#### Exercise:
Each line of the entries, from the first to the line containing "1593 to 1620.", is to be transcribed exactly as it stands; include no other lines.

#### Materials provided:
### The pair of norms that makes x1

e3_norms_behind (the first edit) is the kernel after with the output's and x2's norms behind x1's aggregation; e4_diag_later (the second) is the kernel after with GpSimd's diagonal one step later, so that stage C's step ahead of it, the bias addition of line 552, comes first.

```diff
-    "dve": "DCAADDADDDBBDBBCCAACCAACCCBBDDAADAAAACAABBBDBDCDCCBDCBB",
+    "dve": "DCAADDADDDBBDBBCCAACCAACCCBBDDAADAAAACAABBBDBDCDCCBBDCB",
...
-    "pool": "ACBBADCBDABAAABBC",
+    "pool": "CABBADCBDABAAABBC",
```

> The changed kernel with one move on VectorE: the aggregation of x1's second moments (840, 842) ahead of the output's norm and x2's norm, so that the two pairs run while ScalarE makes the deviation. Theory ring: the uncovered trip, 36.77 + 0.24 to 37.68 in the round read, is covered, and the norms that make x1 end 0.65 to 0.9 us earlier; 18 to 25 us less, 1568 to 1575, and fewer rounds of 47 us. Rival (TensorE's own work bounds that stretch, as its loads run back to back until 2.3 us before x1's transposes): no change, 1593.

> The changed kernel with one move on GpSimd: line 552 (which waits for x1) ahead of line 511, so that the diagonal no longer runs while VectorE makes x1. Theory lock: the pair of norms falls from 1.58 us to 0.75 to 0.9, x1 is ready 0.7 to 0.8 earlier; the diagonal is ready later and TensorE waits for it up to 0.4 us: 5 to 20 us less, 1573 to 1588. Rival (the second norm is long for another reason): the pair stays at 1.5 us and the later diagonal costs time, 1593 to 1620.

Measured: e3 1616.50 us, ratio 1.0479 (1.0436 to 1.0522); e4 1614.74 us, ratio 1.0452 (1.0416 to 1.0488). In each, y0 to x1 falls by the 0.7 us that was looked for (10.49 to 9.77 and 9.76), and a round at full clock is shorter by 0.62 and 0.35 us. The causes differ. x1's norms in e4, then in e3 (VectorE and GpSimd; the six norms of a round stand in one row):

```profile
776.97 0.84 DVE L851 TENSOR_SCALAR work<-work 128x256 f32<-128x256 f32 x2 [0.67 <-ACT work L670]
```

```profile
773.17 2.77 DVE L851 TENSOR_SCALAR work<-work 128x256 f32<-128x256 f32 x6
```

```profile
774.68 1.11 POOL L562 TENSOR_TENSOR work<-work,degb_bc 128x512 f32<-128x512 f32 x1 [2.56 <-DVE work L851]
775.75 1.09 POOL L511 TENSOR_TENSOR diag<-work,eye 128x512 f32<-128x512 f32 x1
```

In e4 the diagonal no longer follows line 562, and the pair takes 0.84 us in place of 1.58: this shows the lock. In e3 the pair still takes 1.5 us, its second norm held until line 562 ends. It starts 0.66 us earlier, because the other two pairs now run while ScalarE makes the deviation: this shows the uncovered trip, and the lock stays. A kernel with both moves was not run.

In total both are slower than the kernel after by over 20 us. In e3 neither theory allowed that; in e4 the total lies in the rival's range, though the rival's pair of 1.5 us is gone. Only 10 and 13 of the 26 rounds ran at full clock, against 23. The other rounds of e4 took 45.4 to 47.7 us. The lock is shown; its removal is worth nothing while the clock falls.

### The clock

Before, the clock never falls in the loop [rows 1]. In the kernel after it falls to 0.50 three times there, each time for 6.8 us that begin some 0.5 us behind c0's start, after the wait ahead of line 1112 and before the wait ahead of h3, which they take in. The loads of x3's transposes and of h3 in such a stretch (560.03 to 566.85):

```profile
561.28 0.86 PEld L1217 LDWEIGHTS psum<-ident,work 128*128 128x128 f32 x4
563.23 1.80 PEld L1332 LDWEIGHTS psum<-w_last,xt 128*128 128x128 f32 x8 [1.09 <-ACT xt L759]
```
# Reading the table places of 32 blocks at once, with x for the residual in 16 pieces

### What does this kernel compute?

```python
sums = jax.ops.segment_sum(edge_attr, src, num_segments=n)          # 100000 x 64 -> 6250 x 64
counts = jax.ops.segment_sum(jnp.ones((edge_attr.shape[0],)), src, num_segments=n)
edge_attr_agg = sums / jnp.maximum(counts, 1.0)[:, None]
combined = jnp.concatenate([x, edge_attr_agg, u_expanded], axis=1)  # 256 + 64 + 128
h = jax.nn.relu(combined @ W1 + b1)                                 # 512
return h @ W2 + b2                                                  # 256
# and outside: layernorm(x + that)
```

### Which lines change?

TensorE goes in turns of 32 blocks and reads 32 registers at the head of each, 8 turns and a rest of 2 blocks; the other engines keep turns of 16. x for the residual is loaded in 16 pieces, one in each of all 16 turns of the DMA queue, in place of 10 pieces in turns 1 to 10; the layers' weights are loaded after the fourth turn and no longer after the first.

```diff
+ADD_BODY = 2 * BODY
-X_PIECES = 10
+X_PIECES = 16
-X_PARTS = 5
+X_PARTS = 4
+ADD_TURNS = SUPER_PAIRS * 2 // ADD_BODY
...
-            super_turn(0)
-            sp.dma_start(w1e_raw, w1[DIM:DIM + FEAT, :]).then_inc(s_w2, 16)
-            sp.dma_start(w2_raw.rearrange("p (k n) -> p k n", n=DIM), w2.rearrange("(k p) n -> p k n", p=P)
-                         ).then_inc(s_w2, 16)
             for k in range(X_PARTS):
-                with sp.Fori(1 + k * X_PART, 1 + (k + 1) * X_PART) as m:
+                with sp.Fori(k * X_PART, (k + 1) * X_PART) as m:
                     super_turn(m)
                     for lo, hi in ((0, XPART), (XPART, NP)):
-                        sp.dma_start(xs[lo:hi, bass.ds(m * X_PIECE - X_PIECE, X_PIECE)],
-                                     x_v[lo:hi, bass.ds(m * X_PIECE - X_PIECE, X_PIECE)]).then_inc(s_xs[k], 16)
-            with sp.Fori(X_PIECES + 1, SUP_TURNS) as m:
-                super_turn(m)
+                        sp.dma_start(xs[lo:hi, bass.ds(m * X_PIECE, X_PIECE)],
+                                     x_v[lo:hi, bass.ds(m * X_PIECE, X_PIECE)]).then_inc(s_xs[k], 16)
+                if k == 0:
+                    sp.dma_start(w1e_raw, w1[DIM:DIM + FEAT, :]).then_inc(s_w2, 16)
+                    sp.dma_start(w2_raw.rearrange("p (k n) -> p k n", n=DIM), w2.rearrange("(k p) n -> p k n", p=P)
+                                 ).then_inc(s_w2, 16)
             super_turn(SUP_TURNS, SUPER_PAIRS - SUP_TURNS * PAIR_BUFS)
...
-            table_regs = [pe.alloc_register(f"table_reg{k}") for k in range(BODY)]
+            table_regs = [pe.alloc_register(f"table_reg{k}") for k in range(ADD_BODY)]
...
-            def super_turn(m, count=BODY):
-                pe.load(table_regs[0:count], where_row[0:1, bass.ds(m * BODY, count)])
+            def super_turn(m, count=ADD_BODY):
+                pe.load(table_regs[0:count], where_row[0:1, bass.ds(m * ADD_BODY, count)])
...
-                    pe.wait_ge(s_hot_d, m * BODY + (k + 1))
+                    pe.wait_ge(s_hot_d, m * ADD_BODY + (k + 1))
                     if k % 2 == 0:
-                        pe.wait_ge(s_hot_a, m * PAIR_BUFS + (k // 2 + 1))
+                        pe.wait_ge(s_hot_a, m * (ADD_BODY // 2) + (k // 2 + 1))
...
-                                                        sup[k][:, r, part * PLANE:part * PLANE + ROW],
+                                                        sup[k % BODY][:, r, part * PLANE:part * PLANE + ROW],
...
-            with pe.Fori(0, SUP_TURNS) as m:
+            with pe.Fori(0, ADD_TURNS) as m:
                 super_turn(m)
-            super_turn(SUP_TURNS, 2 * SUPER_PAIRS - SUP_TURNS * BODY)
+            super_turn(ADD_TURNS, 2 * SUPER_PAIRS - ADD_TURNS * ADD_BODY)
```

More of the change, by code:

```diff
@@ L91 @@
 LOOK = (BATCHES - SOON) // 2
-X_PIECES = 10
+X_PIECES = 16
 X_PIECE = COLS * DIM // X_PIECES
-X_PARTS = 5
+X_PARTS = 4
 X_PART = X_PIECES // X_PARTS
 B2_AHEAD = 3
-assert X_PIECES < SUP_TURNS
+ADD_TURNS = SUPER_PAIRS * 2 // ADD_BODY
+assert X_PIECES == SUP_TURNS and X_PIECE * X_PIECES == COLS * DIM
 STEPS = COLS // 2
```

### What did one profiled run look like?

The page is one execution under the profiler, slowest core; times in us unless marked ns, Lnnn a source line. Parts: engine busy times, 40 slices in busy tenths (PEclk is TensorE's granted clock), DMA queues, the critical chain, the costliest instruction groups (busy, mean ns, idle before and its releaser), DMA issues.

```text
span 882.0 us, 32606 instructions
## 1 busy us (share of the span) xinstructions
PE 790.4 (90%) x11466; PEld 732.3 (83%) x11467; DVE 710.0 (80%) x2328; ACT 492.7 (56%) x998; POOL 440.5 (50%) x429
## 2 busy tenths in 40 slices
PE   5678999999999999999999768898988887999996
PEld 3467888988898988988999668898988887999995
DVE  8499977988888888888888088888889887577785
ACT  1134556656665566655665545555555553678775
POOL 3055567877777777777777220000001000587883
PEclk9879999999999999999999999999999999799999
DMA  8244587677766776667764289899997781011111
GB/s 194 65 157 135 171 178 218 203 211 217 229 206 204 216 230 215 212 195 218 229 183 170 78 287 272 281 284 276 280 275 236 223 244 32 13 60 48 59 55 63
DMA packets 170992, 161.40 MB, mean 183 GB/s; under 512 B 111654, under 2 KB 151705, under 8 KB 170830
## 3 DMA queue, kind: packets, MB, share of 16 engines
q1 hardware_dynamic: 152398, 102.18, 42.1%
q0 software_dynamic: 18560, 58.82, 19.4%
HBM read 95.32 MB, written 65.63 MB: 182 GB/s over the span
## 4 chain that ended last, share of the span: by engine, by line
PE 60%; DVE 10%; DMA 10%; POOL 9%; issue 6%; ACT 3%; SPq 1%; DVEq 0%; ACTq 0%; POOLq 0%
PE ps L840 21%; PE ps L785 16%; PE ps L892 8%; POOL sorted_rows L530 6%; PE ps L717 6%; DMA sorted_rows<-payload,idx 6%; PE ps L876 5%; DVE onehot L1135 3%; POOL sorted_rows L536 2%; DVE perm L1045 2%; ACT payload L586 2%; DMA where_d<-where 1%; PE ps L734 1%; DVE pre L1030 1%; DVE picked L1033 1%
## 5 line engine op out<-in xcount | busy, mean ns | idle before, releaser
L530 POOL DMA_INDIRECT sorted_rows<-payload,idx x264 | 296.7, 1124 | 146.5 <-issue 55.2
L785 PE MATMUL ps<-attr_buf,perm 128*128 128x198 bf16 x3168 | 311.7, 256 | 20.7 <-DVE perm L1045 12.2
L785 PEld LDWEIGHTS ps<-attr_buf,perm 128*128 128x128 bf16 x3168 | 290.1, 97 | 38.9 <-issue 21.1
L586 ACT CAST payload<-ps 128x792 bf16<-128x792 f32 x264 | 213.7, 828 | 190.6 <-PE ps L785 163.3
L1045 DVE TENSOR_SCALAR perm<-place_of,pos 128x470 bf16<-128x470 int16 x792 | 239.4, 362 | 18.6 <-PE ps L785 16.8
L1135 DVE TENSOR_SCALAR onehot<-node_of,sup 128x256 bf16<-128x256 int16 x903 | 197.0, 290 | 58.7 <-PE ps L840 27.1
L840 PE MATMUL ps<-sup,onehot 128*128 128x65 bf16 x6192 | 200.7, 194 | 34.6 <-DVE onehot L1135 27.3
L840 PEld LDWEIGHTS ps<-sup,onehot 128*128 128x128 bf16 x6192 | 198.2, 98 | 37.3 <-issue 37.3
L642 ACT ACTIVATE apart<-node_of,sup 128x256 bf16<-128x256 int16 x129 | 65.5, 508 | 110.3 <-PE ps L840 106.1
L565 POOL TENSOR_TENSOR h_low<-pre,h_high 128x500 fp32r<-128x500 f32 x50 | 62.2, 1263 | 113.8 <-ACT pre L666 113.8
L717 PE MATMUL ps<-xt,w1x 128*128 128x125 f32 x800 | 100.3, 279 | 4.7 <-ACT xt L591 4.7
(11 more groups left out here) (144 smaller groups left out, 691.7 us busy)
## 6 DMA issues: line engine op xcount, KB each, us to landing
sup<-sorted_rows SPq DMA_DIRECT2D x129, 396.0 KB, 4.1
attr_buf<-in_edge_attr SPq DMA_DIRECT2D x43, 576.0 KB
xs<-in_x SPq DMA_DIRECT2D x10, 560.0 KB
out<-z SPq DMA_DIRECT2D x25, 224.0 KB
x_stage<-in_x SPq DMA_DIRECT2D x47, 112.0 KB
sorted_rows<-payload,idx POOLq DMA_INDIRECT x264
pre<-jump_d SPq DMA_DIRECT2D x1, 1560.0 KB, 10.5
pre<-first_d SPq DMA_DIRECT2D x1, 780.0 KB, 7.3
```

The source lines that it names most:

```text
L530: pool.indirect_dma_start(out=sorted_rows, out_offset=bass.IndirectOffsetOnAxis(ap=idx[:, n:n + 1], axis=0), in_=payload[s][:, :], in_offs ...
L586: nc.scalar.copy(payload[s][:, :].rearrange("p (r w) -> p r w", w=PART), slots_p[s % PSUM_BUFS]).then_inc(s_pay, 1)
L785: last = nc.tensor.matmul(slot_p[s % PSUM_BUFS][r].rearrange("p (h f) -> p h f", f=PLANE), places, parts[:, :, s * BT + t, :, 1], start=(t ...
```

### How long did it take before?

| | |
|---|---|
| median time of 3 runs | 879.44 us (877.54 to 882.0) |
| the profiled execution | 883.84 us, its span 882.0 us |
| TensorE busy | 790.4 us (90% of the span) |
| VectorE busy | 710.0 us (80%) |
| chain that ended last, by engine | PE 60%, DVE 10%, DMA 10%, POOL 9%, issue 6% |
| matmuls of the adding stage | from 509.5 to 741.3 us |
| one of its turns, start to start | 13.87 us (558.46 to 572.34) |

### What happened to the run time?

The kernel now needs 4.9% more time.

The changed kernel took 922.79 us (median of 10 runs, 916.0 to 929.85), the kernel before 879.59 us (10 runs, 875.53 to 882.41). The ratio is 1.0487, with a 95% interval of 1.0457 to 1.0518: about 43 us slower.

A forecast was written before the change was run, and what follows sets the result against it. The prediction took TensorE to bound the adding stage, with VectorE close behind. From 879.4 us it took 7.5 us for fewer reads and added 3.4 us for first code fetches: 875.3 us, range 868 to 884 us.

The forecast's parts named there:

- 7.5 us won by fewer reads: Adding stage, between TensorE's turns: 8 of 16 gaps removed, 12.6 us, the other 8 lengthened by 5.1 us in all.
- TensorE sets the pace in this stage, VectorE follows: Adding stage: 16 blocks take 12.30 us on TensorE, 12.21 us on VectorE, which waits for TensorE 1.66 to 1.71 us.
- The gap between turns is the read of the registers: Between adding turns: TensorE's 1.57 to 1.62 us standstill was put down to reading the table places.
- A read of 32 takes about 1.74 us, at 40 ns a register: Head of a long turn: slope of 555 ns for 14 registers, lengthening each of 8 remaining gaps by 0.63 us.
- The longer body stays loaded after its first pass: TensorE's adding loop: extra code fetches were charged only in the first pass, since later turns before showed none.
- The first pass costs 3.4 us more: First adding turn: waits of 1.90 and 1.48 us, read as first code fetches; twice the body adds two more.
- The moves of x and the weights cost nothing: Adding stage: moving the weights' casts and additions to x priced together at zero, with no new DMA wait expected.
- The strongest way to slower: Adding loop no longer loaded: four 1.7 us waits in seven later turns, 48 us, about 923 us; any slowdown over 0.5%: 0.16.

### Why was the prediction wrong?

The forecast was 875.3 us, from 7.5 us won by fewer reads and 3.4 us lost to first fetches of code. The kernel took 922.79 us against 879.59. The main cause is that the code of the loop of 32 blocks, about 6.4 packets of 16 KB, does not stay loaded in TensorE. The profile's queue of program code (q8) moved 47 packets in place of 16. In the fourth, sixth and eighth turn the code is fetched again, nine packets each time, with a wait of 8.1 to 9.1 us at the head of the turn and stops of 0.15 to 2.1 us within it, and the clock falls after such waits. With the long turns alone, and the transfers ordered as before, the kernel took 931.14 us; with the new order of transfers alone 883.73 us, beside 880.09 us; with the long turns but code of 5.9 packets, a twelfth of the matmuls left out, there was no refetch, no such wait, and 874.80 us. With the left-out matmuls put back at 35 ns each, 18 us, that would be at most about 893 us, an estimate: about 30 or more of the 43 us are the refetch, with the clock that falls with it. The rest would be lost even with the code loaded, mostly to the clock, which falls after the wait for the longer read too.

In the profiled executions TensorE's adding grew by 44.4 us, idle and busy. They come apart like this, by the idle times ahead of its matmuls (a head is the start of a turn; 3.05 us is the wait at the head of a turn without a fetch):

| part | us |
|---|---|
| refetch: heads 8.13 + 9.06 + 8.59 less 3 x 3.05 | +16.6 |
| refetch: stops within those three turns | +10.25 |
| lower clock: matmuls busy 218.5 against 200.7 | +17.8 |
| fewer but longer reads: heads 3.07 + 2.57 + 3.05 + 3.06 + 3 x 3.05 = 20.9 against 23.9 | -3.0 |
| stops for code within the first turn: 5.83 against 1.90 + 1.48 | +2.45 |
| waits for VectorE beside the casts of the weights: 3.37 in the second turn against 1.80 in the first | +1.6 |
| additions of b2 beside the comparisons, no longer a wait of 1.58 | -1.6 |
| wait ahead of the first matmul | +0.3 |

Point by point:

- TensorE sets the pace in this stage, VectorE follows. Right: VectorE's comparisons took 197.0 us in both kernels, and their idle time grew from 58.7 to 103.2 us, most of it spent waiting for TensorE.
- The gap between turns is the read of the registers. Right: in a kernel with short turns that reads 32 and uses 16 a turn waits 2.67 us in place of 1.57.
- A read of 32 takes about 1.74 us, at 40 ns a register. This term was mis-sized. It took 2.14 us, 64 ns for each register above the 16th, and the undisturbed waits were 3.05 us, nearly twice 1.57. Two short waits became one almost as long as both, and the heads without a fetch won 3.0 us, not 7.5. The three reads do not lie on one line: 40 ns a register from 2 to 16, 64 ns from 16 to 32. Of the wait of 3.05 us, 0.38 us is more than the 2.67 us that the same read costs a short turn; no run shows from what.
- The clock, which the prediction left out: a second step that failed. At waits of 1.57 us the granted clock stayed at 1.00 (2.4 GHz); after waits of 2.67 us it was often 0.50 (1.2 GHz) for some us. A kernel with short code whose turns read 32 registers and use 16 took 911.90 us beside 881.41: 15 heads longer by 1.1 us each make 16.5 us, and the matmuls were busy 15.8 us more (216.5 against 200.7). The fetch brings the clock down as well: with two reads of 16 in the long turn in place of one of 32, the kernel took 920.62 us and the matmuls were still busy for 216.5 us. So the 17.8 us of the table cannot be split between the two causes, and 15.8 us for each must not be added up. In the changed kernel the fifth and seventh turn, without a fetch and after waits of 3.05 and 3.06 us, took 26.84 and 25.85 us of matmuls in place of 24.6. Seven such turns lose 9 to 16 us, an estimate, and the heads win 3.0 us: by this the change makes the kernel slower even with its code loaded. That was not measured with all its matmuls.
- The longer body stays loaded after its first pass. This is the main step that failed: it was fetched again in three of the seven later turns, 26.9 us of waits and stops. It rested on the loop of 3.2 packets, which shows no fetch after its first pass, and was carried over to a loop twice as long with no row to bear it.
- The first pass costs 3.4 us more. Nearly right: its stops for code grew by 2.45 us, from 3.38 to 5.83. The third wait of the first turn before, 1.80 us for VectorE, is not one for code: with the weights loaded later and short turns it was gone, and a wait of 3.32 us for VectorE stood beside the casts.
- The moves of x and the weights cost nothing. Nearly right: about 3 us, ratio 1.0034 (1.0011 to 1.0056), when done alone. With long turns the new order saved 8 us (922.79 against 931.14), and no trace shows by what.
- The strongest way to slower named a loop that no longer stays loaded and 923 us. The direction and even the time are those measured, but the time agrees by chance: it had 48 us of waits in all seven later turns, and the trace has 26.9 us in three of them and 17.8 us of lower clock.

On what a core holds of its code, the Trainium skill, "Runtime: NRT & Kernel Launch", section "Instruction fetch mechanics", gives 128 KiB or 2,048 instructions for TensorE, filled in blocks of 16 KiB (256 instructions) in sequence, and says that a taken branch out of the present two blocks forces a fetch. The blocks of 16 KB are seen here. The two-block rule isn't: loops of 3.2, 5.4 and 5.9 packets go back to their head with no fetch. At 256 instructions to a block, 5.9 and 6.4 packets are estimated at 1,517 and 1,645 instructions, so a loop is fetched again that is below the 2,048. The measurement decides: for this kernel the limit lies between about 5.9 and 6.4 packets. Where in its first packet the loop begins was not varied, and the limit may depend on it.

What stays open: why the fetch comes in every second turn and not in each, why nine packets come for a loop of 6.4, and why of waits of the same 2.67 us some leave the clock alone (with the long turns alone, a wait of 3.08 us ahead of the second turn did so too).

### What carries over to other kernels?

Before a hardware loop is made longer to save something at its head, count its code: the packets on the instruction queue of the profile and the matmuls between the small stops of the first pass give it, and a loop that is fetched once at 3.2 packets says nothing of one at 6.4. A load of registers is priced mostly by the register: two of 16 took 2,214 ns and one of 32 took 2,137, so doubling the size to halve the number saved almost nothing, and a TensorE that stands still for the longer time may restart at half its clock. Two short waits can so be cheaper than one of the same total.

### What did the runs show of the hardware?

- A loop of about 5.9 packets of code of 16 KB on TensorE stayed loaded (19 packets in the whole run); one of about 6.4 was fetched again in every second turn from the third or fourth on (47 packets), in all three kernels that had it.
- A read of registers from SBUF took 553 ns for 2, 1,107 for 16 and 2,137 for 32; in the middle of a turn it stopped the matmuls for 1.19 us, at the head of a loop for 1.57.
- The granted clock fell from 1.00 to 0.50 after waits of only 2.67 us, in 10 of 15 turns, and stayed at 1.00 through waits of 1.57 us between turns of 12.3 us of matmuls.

#### Exercise output:
### The pair of norms that makes x1

e3_norms_behind (the first edit) is the kernel after with the output's and x2's norms behind x1's aggregation; e4_diag_later (the second) is the kernel after with GpSimd's diagonal one step later, so that stage C's step ahead of it, the bias addition of line 552, comes first.

```diff
-    "dve": "DCAADDADDDBBDBBCCAACCAACCCBBDDAADAAAACAABBBDBDCDCCBDCBB",
+    "dve": "DCAADDADDDBBDBBCCAACCAACCCBBDDAADAAAACAABBBDBDCDCCBBDCB",
...
-    "pool": "ACBBADCBDABAAABBC",
+    "pool": "CABBADCBDABAAABBC",
```

> The changed kernel with one move on VectorE: the aggregation of x1's second moments (840, 842) ahead of the output's norm and x2's norm, so that the two pairs run while ScalarE makes the deviation. Theory ring: the uncovered trip, 36.77 + 0.24 to 37.68 in the round read, is covered, and the norms that make x1 end 0.65 to 0.9 us earlier; 18 to 25 us less, 1568 to 1575, and fewer rounds of 47 us. Rival (TensorE's own work bounds that stretch, as its loads run back to back until 2.3 us before x1's transposes): no change, 1593.

> The changed kernel with one move on GpSimd: line 552 (which waits for x1) ahead of line 511, so that the diagonal no longer runs while VectorE makes x1. Theory lock: the pair of norms falls from 1.58 us to 0.75 to 0.9, x1 is ready 0.7 to 0.8 earlier; the diagonal is ready later and TensorE waits for it up to 0.4 us: 5 to 20 us less, 1573 to 1588. Rival (the second norm is long for another reason): the pair stays at 1.5 us and the later diagonal costs time, 1593 to 1620.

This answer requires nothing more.